The lines in an example jobs_list file might be:
Note
If passed to your cluster_jobs script, this should start three separate jobs corresponding to each of the commands.
The call to the cluster_jobs script in QIIME’s parallel scripts looks like the following:
CLUSTER_JOBS_FP -ms job_list.txt JOB_ID
where CLUSTER_JOBS_FP is the path to your cluster_jobs script and is passed to the parallel scripts via the -U parameter. JOB_ID is intended to be used as a prefix by the cluster_jobs script when creating a unique identifier for each job (and will be passed to the parallel scripts via -X). The same JOB_ID is also used by the QIIME parallel scripts when creating names for temporary files and directories. The -ms indicates that the job files should be made (-m) and submitted (-s).
Once you have written a cluster_jobs script for your specific environment that can be called via the above interface, running QIIME jobs in parallel should be straight-forward. The parallel variants of the scripts use the same parameters as the serial versions of the scripts, with some additional options in the parallel scripts. Options -N through -Z (capital N through capital Z) are reserved in QIIME for parallel scripts, and in most cases the defaults can be defined in your qiime_config file.
To avoid passing -U CLUSTER_JOBS_FP to each call to a parallel script, you should define the cluster_jobs_fp value in your qiime_config.
The following command will start a parallel run of PyNAST, which uses the same interface as the align_seqs.py script, where the results are written the an output directory “parallel_aligned_seqs/”:
parallel_align_seqs_pynast.py -i repr_set_seqs.fasta -t /ref_set_seqs.fasta -o /home/caporaso/out
The important thing to note is that this command is that same that would be used to call serial (single processor) PyNAST, except that instead of calling parallel_align_seqs_pynast.py, you would call align_seqs.py to start the run on a single processor. The output from this parallel run is the same as the output would be from the serial run.
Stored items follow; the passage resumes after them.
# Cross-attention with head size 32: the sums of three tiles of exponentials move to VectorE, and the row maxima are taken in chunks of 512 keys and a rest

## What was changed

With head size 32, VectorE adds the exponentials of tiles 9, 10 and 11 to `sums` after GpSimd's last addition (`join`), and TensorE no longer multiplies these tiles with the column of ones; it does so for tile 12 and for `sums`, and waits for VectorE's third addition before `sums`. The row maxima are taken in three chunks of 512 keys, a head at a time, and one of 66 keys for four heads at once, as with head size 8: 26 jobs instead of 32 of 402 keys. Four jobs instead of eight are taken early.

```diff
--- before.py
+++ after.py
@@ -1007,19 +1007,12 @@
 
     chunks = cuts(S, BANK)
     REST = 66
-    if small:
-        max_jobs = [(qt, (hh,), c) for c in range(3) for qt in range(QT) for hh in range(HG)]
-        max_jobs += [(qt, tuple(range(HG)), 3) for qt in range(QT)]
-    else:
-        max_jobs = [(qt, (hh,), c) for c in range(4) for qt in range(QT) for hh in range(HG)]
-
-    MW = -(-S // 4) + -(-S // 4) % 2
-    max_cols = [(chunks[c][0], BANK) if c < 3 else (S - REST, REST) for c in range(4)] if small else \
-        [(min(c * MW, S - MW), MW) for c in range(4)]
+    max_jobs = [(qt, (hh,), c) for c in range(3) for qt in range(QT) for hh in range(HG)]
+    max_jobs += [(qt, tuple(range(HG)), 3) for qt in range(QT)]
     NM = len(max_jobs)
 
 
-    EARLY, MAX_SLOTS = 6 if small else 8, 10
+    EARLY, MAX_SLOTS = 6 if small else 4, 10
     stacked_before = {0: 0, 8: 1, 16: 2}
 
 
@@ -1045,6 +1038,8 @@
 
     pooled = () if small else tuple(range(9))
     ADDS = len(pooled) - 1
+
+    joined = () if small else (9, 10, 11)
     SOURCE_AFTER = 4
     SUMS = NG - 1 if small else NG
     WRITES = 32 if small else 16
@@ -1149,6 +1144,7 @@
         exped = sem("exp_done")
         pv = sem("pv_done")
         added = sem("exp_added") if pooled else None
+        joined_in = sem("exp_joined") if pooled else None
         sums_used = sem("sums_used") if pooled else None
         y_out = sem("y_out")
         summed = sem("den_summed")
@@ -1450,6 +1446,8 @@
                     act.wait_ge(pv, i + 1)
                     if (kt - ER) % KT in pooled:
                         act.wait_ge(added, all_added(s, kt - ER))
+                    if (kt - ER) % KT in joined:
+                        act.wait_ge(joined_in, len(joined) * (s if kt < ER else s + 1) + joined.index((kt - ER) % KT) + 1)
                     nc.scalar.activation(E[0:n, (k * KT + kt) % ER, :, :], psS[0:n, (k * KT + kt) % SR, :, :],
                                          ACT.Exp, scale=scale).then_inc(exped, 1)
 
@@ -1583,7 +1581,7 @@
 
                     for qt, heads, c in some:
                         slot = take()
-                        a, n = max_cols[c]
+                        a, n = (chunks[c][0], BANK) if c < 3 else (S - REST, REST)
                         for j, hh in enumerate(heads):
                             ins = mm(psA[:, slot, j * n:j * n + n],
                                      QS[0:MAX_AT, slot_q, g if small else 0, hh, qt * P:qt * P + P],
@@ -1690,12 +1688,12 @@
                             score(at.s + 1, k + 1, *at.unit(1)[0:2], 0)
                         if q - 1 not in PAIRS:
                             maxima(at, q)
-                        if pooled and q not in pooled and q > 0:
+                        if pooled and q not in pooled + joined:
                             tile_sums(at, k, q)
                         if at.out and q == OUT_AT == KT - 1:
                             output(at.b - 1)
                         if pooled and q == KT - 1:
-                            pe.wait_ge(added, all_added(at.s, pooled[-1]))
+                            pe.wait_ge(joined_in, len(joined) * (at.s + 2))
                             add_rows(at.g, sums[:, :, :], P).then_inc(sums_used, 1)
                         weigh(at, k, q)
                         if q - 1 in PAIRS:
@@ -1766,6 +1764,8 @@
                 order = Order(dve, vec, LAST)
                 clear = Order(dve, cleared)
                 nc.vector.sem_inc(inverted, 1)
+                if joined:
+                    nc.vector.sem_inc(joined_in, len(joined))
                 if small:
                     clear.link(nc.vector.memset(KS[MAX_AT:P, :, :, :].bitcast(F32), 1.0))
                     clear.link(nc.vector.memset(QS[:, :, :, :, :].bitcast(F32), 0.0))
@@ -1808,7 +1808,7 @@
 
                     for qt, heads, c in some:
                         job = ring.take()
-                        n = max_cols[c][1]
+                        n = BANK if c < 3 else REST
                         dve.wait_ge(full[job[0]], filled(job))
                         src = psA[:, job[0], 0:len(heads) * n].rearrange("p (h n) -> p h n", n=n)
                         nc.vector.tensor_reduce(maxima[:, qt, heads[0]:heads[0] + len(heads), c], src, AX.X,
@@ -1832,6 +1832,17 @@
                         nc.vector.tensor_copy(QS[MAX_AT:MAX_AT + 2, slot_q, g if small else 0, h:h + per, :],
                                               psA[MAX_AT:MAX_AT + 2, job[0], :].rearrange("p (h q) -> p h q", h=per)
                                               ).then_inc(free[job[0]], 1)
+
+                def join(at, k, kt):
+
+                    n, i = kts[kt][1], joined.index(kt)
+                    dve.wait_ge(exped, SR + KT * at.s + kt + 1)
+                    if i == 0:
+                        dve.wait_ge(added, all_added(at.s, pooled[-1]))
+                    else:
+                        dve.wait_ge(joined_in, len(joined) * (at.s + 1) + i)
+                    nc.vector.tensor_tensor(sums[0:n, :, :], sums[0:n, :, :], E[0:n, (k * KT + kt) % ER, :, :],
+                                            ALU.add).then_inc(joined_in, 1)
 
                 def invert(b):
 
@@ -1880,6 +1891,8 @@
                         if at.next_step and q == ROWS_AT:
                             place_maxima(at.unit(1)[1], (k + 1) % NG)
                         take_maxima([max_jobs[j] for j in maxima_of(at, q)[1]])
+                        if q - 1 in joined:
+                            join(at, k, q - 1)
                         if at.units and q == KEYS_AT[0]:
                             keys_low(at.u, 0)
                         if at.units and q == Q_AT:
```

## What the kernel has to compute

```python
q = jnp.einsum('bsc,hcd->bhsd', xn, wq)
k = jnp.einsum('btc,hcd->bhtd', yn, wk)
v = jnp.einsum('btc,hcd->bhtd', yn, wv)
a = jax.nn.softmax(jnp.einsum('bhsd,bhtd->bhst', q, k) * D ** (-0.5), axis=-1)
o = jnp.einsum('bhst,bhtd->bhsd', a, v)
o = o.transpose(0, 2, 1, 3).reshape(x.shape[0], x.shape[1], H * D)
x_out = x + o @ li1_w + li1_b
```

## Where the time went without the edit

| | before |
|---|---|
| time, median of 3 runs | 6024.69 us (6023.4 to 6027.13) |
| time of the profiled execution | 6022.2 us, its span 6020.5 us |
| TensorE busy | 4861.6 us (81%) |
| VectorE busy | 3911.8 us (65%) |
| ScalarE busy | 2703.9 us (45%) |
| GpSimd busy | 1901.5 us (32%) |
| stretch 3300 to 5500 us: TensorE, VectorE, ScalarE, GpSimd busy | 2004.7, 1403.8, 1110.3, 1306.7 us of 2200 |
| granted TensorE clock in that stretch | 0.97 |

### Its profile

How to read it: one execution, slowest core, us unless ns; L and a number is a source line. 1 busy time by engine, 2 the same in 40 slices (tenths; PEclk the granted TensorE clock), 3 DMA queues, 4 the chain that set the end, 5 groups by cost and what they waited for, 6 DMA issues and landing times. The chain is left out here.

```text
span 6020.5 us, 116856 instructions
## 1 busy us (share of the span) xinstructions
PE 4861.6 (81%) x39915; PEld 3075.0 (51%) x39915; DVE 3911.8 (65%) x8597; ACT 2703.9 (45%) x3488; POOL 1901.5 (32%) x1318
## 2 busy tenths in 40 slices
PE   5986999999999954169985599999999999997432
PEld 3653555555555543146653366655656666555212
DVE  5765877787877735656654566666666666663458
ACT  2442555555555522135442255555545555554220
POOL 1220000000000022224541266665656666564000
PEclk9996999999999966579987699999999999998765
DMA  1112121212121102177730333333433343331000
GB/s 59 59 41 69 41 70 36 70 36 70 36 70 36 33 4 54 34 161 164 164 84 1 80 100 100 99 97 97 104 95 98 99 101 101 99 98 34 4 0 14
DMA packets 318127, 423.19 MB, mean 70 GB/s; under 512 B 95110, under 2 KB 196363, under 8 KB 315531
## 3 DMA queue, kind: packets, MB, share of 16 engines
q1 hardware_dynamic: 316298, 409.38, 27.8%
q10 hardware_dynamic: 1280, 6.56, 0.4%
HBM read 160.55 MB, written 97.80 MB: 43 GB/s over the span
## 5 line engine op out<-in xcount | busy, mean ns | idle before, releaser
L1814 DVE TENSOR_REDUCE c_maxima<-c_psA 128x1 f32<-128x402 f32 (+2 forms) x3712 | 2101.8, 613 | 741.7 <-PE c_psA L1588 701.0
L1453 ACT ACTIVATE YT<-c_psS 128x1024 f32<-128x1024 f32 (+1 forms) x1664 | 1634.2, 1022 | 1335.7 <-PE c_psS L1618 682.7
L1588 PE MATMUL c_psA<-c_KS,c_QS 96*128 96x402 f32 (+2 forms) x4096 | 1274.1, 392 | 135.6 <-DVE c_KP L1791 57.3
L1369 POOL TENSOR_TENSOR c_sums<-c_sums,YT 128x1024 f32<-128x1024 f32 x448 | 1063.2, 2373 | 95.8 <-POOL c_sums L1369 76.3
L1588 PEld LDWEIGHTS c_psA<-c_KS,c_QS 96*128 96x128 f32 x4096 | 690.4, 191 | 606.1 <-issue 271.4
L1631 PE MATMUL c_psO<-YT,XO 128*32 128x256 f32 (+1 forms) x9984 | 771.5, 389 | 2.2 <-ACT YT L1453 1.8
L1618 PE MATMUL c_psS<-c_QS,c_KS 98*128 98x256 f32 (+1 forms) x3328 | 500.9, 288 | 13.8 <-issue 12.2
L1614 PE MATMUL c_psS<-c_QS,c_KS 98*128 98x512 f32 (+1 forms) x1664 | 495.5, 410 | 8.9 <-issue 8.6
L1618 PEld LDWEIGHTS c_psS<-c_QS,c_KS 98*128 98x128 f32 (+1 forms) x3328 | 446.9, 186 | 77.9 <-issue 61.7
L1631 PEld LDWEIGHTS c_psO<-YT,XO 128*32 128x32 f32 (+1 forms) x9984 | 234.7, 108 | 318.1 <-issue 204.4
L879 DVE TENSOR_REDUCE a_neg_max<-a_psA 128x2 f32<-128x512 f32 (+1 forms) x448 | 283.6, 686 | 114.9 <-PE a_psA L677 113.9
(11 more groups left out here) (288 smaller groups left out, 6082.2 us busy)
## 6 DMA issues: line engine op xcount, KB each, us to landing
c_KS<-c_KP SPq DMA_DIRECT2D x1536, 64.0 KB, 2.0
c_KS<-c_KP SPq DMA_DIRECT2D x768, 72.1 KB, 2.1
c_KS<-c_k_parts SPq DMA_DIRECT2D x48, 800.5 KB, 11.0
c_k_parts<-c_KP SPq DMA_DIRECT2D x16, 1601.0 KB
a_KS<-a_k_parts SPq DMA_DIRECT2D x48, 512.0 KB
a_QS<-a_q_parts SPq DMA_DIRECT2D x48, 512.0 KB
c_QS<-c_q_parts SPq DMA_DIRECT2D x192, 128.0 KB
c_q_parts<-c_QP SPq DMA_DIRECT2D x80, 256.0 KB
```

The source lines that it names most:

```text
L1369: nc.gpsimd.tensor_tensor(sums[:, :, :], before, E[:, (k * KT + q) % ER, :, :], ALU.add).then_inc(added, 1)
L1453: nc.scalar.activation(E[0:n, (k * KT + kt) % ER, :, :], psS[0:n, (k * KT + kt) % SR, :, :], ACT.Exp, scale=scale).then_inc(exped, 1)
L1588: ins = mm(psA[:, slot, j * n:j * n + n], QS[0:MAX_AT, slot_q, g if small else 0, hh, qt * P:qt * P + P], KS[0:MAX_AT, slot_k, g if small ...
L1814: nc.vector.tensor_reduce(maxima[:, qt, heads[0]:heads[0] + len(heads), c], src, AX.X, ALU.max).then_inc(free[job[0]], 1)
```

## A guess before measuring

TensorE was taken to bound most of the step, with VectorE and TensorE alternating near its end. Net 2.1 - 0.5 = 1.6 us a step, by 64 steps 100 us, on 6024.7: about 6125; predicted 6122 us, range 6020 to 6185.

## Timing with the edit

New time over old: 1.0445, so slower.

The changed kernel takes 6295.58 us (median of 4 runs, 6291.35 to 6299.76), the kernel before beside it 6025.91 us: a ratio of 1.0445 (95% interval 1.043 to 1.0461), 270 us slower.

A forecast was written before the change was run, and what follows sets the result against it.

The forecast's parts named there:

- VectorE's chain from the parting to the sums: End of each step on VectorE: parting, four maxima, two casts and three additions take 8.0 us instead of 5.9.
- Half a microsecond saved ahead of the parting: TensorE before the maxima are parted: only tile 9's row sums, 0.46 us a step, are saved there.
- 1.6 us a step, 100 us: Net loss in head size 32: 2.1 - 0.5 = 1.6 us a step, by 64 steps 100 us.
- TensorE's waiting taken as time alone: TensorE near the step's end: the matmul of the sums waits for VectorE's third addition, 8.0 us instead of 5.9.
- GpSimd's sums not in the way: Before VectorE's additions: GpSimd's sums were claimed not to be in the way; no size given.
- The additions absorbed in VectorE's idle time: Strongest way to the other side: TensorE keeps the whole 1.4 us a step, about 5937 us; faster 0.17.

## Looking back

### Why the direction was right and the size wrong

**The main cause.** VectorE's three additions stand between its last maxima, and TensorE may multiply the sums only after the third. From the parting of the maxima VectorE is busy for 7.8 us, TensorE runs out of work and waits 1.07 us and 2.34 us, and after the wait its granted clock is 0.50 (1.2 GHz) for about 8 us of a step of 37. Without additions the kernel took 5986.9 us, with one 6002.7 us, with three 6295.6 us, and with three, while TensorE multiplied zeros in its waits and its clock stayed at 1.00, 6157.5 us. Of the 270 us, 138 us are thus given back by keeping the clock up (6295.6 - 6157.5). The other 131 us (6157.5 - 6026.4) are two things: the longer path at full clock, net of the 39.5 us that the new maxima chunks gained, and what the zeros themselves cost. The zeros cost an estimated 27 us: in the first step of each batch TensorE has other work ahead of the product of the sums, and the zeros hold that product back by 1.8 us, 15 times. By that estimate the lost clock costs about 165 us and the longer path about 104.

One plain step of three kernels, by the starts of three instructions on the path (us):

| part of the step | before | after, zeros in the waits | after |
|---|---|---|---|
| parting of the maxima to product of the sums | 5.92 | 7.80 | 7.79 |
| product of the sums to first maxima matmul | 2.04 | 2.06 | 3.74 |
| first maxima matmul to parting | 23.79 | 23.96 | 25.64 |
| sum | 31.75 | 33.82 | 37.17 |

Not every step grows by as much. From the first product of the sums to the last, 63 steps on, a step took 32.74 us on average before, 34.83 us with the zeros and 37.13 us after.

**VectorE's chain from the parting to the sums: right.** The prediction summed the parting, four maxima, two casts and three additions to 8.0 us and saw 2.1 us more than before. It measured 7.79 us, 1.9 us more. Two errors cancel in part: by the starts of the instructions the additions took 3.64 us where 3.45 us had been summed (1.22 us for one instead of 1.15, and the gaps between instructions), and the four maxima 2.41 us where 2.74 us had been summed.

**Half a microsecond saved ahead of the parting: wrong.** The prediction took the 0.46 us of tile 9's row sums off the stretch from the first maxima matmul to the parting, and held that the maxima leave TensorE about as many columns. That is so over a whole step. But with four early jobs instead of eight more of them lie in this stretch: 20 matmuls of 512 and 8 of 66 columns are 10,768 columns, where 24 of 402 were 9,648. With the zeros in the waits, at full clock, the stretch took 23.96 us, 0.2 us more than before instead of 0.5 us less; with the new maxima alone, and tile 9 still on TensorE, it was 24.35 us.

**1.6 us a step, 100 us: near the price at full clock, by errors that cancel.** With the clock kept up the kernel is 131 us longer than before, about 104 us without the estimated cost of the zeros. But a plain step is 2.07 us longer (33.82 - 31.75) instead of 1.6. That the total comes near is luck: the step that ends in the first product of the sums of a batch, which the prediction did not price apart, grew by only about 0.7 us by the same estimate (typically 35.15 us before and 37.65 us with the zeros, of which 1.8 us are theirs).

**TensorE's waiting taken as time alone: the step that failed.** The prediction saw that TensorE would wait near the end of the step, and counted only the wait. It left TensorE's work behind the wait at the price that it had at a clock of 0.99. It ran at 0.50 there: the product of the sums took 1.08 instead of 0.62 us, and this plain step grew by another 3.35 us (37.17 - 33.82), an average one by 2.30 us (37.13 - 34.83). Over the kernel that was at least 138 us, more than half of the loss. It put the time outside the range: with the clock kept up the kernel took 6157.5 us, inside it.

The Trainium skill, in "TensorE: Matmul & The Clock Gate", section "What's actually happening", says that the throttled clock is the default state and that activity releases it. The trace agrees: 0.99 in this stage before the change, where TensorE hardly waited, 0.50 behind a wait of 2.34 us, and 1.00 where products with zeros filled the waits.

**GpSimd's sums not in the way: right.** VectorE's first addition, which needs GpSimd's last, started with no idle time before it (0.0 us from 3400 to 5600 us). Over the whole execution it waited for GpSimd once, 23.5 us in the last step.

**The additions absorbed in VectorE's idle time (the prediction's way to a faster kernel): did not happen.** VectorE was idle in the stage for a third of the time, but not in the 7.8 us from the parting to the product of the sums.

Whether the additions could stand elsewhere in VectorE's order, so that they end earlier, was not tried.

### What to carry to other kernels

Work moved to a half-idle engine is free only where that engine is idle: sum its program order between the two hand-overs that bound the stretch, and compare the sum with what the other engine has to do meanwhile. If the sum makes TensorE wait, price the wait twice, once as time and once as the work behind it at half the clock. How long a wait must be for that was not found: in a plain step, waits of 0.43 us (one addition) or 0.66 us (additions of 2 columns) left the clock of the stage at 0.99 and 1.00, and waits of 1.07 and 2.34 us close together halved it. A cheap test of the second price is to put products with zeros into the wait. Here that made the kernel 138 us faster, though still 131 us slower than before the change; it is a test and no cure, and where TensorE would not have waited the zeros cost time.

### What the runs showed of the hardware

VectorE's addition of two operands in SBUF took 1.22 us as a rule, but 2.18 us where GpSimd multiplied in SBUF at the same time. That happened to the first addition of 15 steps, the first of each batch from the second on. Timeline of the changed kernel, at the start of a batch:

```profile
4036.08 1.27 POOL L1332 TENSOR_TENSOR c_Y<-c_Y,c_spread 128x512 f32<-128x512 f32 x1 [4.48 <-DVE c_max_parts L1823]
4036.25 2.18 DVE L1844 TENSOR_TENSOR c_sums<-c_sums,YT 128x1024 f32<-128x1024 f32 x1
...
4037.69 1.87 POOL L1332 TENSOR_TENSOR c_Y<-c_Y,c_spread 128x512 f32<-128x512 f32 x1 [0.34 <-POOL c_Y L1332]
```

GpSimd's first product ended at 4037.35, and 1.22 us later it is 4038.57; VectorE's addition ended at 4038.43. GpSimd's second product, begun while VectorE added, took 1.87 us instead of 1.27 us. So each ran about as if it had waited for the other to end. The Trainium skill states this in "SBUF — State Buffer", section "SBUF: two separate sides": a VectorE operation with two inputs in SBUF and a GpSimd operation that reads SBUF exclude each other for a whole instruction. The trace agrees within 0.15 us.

This section provides some information on details of the parallelization which are hidden from the user, but provided for users who are interested in what is happening behind-the-scenes.
The parallelization works as follows. First, the input file (-i) is split into JOBS_TO_START (-O) different roughly equal-sized files. The serial version of the script – align_seqs.py – is then called on each of these split files as a separate job. Each of these jobs therefore writes its own output files (alignment, log, and failure files). One additional job, the poller, is started to monitor each of the jobs via their output files. When all expected output files exist, the poller will merge the individual output files and clean up any temporary files including the output files created by each of the individual runs. Cleaning up temporary files can be suppressed by passing -R, which is useful for debugging. Bypassing the polling system all-together can be achieved by passing -W.